Ji reon menatapku tak percaya. Tangannya terkulum di belakang punggungnya. Jika harus paranoid, aku berfikir ia akan melempariku sesuatu, sehingga aku harus bergerak cepat. Atau sebuah tembakan mungkin akan memecahkan kepalanya.
"Jangan kau kira aku tidak tau apa yang bergelung di benakmu" Ucapku, menyimpan kembali pisau roti itu kedalam lengan dress, "Kau mungkin akan melemparkan sesuatu, tapi kau hanya membahayakan adik kecilmu yang masih sekolah, ia tak memiliki siapapun selain dirimu"
Tuk, tuk
Sebuah pistol bergelinding dari balik tubuhnya, "Bagaimana? Bagaimana kau bisa tau?"
Aku tersenyum, "Kerah bajumu" Ucapku seraya mengambil pistol itu dengan kaki, "Baju eonni, tulisan adikmu bukan?"
Ia menutup mulut, terkejut. Sekarang, matanya sudah ditutupi kaca tipis yang siap pecah. Seketika, ia berjongkok dihadapanku, "Aku mohon, apapun. Tapi jangan adikku, aku mohon" Tangisnya pecah sudah.

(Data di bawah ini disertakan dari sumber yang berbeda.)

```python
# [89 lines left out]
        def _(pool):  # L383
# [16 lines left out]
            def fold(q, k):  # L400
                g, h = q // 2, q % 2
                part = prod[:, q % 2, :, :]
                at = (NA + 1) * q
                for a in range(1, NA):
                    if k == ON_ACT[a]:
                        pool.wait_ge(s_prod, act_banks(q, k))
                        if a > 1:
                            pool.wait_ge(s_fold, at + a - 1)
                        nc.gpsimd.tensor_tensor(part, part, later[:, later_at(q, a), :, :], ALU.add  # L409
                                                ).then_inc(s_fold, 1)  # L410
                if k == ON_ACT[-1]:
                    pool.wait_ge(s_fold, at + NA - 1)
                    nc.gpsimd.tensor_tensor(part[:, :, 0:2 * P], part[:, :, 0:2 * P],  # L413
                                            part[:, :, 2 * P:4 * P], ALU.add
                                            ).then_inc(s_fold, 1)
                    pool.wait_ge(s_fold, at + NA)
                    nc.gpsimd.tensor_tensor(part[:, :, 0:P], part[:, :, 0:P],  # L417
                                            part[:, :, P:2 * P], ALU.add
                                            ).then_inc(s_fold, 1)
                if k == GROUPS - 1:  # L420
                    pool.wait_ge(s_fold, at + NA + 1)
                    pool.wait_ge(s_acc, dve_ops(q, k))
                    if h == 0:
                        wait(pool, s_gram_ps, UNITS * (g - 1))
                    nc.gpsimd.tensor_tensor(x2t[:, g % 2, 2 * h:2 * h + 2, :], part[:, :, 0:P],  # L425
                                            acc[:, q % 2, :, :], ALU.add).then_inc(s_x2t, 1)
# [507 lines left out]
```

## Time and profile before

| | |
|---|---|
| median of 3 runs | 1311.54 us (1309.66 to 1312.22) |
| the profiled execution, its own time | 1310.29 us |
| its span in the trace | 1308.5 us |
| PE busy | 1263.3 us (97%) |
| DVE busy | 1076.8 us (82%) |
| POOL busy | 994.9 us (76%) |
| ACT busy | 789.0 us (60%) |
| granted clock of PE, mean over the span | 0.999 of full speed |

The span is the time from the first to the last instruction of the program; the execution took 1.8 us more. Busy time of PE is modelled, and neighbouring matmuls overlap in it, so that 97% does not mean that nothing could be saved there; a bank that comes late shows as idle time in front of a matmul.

Aku mengangguk, "Aku tidak tertarik dengan adikmu" lantas berjongkok dihadapannya, "Buatlah kesepakatan bersamaku. Kau beritahu aku segala hal tentang Lady Jeon, dan aku akan membelamu di persidangan? Sepakat?"
Aku mohon, ambillah kesempatan ini aku mohon. Jika Ji reon menolak, aku harus menggali informasinya dengan keluar istana, jika tertangkap. Jake pastilah akan kecewa padaku.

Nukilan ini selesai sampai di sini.